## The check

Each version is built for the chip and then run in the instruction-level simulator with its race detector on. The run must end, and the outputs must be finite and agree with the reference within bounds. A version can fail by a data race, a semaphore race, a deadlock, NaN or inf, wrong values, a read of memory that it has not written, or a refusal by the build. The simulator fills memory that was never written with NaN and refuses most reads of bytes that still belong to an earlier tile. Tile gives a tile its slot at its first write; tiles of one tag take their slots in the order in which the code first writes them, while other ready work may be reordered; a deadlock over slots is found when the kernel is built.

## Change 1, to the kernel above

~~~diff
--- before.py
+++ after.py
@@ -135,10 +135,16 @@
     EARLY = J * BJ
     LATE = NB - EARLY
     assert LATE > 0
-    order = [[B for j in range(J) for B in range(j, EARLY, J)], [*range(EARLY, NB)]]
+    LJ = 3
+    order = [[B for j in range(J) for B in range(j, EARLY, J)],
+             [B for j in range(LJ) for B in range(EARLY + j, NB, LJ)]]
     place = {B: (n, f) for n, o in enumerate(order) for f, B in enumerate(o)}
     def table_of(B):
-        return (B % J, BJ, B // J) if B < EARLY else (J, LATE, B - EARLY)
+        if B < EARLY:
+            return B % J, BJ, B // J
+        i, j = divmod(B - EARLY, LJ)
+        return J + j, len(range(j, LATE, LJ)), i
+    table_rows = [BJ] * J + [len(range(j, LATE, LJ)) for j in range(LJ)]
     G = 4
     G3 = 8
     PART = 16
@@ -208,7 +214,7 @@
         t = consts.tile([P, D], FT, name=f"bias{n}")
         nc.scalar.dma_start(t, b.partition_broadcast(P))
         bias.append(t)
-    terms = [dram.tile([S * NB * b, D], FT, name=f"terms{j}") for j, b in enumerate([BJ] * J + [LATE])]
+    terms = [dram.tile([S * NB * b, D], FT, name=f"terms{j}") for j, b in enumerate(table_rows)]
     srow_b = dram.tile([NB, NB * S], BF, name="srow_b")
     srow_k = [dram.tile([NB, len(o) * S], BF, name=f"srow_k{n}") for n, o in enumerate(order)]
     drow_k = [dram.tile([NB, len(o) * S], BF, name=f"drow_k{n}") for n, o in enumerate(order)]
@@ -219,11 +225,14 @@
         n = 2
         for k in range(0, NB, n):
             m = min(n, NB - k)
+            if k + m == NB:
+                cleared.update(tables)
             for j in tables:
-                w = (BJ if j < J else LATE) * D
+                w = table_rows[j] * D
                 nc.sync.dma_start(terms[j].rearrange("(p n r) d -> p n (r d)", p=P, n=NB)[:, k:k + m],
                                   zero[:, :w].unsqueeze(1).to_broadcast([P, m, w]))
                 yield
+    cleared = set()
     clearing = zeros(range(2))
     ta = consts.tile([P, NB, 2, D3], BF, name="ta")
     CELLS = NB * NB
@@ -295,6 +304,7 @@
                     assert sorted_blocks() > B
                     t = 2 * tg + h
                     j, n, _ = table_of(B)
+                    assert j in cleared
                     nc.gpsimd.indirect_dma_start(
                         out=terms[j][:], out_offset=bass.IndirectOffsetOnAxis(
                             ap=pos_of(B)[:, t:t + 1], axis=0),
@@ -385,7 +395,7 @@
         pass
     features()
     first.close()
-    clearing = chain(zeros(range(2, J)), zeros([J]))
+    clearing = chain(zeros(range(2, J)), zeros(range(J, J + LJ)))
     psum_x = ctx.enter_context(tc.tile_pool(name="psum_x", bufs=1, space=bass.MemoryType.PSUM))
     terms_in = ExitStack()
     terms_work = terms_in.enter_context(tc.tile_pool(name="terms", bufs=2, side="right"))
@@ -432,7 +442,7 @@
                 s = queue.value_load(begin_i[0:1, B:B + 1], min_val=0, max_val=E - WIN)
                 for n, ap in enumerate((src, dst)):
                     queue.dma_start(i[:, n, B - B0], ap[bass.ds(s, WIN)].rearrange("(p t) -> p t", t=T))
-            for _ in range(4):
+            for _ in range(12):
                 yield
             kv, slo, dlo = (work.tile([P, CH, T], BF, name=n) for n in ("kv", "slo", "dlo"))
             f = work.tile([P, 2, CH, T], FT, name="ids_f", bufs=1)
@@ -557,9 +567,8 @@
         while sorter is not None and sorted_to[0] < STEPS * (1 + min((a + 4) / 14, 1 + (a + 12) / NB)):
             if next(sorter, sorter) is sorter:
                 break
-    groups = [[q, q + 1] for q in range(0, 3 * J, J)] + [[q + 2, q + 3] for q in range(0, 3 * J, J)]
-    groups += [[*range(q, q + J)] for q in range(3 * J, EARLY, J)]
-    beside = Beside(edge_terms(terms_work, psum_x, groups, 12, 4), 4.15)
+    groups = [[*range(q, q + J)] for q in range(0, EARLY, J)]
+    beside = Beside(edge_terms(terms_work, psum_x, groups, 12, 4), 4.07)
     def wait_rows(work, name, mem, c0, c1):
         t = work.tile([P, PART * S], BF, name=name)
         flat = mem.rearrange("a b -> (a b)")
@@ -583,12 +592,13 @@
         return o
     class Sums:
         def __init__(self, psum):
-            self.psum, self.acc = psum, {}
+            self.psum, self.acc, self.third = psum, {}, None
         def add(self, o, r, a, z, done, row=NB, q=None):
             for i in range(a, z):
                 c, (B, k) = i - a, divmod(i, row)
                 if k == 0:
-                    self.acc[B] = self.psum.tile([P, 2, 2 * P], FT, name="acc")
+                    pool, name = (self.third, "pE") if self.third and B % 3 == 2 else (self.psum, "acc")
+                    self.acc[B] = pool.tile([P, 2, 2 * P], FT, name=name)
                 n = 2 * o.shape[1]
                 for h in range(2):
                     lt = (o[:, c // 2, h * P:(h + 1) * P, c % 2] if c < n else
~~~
==
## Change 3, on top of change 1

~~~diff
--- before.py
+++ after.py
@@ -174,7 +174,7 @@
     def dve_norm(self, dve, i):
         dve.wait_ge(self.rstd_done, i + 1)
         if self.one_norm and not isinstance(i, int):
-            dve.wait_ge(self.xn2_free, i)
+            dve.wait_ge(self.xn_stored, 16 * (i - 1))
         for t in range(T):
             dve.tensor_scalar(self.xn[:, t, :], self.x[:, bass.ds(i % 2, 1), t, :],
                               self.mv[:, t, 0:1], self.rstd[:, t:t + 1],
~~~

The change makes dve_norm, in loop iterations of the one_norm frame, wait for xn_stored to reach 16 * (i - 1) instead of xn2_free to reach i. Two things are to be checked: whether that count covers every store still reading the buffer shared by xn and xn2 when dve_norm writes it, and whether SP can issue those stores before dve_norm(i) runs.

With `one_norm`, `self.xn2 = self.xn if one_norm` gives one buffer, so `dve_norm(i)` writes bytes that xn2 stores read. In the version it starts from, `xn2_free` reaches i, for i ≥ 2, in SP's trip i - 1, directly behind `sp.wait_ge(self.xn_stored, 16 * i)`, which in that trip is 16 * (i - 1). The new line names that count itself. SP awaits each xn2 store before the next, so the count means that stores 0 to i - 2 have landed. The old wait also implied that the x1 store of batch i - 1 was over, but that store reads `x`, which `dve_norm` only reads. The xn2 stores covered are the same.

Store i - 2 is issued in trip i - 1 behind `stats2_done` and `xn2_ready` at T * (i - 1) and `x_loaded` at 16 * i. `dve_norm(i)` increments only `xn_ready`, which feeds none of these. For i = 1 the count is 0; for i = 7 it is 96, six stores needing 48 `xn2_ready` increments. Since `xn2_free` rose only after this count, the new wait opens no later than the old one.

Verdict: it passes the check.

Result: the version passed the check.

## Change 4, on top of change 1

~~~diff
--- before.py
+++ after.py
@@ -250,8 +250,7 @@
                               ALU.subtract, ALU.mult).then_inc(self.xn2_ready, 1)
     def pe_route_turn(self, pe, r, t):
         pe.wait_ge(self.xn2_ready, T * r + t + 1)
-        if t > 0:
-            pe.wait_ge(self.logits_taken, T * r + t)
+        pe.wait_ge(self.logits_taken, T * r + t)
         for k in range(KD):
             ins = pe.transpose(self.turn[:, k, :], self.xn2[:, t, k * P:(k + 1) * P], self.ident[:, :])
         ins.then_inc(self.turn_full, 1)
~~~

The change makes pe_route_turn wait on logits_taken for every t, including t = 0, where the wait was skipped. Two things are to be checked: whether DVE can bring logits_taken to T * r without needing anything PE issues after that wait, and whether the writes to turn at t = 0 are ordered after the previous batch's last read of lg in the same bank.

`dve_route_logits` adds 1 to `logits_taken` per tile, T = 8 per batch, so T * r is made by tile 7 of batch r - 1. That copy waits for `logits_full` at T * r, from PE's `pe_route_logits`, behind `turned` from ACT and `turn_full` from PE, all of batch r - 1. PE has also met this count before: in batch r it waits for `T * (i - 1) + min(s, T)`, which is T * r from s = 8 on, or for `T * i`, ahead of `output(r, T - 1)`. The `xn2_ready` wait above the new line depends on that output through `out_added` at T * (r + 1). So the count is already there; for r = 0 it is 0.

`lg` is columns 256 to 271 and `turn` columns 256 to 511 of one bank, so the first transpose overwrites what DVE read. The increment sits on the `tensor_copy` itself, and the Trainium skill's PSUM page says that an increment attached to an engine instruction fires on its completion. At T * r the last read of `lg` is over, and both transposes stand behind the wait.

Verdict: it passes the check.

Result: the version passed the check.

_Work task_: How many lines in the material contain the string "buffer"? Give the number alone.

_Answer box_: 2